Purpose: The objective of this research was to investigate the substrate specificity of large neutral amino acid carrier (LNAA) and di/tripeptide (hPEPT1) transporters with respect to PD 158473, an NMDA antagonist.
Methods: Cellular uptake studies were carried out using two types of Chinese Hamster Ovary (CHO). CHO-K1 cells represent the wild type with inherent large neutral amino acid (LNAA) activity. CHO-PEPT1 cells were generated by stable transfection of hPEPT1 gene into CHO cells. Therefore, these cells possess both LNAA activity and di/tripeptide transporter activities as a result of the transfection. Cellular uptake of PD 158473 was quantified using a HPLC method previously developed in our laboratory.

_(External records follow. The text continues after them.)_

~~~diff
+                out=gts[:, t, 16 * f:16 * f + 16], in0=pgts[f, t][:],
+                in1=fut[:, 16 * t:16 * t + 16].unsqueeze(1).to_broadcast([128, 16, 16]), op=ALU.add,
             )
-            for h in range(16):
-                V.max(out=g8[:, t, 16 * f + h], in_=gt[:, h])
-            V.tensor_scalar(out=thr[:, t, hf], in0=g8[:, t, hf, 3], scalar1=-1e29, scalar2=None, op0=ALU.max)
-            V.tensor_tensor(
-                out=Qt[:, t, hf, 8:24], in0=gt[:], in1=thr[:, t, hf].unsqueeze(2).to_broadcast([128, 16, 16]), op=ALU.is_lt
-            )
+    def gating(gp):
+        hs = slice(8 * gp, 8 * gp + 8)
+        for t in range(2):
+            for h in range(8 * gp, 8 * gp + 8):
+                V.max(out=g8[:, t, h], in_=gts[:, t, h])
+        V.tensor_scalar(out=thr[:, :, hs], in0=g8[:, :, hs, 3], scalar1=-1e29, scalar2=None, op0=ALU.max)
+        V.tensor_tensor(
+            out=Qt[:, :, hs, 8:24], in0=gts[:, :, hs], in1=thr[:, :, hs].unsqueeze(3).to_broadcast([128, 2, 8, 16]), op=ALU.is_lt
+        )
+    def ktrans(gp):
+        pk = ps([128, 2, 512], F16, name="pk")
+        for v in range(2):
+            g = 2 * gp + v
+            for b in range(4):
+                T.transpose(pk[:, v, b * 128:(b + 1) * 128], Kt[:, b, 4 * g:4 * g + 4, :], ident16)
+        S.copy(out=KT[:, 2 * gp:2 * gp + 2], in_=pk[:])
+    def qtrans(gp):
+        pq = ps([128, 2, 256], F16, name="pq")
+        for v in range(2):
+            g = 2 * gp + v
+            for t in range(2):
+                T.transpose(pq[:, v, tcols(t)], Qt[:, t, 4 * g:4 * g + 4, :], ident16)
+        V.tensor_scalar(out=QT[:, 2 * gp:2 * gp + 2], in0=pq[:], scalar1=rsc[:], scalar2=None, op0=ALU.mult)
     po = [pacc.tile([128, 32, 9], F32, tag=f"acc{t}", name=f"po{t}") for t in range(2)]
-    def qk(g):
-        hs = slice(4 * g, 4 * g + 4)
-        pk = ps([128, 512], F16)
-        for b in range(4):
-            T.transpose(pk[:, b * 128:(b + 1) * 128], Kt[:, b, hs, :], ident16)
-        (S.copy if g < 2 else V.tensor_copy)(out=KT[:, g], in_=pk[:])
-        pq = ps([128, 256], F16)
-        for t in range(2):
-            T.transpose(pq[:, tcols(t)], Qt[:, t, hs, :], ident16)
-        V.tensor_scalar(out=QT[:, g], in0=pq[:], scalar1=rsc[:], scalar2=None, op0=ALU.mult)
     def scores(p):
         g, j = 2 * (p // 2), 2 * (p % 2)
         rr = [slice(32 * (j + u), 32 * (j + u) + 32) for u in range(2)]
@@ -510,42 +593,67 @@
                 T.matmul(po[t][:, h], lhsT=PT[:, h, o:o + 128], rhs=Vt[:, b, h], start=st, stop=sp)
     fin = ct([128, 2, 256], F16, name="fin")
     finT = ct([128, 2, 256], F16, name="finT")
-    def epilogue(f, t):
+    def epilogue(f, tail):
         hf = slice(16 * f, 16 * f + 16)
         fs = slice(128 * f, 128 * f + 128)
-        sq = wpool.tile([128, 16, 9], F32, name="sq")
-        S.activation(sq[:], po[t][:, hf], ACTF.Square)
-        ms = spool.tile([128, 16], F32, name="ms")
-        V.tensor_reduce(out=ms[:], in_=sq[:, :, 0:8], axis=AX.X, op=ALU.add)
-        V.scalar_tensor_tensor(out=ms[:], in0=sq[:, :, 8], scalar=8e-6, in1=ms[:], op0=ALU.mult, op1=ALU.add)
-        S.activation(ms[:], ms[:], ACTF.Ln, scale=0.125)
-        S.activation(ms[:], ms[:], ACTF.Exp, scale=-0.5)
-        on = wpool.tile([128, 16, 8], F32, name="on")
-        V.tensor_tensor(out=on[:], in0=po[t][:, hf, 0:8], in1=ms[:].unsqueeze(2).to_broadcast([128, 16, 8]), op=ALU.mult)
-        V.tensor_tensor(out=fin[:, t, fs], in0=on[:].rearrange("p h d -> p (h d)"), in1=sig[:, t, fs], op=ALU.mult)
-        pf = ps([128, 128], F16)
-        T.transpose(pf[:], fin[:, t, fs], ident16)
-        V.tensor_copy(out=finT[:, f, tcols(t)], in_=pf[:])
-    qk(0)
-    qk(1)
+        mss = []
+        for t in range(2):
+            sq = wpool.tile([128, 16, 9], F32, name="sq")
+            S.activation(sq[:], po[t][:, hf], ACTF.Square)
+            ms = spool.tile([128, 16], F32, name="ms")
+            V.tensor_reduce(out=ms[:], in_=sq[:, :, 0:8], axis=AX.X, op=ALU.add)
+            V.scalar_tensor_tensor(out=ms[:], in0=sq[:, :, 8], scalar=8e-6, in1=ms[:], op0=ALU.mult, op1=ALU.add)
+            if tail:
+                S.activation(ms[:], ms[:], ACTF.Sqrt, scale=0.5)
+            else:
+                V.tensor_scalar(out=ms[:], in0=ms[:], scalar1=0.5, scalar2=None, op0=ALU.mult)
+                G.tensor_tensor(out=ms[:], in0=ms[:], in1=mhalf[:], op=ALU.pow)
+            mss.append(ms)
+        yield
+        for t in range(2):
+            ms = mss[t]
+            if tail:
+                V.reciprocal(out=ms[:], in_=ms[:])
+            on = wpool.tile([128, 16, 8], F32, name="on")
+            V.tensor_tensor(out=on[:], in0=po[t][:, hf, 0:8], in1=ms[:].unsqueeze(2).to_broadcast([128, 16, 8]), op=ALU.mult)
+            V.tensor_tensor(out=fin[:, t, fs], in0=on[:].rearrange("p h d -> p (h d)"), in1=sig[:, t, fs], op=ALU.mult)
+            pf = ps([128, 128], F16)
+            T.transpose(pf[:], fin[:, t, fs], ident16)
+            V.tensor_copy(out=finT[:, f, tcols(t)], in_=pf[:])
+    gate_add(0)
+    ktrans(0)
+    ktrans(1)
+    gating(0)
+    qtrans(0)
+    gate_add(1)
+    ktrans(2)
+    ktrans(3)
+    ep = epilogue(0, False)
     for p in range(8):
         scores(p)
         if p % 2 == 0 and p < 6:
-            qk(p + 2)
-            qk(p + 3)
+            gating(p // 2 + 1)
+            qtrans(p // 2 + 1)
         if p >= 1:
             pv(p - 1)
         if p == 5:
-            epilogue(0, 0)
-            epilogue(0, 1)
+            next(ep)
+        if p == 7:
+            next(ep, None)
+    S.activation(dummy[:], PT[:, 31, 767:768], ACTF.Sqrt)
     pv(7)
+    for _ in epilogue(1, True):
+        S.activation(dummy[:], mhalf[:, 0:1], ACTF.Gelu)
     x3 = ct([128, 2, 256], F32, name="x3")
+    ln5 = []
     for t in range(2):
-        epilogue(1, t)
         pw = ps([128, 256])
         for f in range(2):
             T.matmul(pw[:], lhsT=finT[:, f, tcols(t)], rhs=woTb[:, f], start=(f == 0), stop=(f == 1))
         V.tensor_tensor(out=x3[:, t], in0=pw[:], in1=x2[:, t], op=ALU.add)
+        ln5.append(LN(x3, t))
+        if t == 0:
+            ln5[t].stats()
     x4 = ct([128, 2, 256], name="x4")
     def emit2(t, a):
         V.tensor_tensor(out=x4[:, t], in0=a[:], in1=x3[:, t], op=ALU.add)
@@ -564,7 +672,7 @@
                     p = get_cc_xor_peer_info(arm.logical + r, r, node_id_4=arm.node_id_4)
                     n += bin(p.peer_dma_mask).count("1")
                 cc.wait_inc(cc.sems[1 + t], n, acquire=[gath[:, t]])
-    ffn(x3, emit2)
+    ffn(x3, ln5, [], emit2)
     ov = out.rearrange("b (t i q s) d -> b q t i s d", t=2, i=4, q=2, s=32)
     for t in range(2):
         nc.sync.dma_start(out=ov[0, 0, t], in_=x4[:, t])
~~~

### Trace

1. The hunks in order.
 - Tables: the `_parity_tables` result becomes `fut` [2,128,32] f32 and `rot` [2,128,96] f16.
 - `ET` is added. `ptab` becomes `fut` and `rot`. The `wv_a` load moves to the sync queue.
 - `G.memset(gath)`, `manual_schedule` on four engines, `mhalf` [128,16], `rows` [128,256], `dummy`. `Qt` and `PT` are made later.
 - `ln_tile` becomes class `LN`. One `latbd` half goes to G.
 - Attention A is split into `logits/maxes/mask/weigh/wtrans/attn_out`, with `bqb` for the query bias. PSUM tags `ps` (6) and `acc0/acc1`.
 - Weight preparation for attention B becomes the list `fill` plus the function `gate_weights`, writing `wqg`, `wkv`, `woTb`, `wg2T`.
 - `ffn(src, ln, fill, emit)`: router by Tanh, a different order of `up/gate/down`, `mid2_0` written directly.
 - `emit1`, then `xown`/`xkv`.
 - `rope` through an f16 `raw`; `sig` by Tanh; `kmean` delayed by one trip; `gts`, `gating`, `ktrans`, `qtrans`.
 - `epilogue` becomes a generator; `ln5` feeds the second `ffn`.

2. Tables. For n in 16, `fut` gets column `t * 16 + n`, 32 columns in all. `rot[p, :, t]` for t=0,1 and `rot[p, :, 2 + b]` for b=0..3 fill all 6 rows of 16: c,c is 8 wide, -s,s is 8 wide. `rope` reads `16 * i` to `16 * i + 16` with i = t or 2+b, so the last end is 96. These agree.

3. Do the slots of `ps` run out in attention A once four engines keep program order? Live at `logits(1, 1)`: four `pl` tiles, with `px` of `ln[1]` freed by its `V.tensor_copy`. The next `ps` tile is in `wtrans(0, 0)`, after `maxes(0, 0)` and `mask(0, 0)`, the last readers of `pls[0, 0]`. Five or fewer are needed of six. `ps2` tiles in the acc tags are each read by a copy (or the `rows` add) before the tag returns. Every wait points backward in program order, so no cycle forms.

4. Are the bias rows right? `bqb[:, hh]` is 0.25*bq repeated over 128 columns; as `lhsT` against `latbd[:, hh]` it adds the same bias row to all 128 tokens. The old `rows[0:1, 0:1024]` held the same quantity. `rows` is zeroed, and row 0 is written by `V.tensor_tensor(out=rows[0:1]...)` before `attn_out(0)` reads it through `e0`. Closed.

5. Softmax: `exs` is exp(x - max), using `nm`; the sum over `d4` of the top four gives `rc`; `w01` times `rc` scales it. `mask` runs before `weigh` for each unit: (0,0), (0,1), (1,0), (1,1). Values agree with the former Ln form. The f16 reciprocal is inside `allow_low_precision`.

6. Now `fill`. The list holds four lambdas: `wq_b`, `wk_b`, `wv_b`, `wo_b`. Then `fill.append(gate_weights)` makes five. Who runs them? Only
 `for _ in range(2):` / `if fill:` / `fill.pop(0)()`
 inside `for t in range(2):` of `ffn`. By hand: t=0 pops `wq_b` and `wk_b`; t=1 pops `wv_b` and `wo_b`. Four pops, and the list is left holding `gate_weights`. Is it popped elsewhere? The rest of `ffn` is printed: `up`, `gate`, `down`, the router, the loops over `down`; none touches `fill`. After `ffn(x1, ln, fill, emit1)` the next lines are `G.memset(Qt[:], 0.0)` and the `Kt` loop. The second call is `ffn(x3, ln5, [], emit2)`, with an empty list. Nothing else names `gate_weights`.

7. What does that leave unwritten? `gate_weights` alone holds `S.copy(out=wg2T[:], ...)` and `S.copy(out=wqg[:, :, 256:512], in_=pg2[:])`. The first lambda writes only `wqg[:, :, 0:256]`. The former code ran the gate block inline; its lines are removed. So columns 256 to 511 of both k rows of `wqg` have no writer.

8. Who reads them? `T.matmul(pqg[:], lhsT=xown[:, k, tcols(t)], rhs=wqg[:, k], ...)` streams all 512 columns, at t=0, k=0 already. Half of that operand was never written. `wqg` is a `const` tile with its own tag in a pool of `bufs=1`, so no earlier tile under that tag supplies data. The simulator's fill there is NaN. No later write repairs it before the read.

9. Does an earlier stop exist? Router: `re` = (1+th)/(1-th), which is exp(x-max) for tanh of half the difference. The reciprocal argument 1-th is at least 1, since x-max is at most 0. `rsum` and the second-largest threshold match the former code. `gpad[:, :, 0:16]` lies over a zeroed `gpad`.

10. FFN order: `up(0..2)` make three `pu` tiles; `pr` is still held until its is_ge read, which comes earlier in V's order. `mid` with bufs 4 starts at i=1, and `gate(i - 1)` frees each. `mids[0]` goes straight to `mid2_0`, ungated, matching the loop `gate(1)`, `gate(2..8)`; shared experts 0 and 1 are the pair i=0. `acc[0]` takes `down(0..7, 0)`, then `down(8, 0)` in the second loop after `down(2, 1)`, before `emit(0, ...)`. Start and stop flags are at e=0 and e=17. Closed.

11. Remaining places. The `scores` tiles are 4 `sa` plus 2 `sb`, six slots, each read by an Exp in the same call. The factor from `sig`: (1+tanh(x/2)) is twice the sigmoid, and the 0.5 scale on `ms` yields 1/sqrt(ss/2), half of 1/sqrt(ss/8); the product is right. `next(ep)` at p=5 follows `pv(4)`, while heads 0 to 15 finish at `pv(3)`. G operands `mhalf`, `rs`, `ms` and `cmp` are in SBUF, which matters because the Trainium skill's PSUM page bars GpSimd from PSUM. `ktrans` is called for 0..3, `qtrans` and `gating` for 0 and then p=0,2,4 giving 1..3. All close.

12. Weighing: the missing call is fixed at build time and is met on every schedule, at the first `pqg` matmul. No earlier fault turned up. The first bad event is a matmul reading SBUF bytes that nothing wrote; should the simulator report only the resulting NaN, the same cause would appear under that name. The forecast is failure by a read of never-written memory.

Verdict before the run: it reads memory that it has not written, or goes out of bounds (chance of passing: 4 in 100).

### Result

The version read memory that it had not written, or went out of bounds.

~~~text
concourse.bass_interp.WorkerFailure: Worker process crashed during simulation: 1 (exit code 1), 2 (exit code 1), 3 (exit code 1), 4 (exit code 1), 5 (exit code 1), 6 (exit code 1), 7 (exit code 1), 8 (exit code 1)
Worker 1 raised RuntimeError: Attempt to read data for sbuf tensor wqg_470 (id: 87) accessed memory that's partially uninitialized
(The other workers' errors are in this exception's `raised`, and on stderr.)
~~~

Results: The utility of the CHO-PEPT1 cell model was demonstrated by determining the uptake kinetics of Gly-Sar, a prototypical dipeptide transporter substrate. Uptake kinetics of PD 158473 displayed two carrier-mediated transport components in CHO-PEPT1 cells, while in CHO-K1 cells the relationship was consistent with classic one component Michaelis-Menten kinetics. These results confirmed the affinity of PD 158473 for both LNAA and di/tripeptide transporters. Further, results from inhibition experiments using these two cell types indicate that the high affinity-low capacity system was the LNAA carrier and the low affinity-high capacity carrier was the di/tripeptide transporter.
Conclusions: This study demonstrates overlapping substrate specificity between LNAA carrier and di/tripeptide transporter (hPEPT1) for PD 158473, an amino acid analog. Establishing Structure Transport Relationship (STR) for this overlap will aid in a design strategy for increasing oral absorption or targeting specific drugs to selected tissues.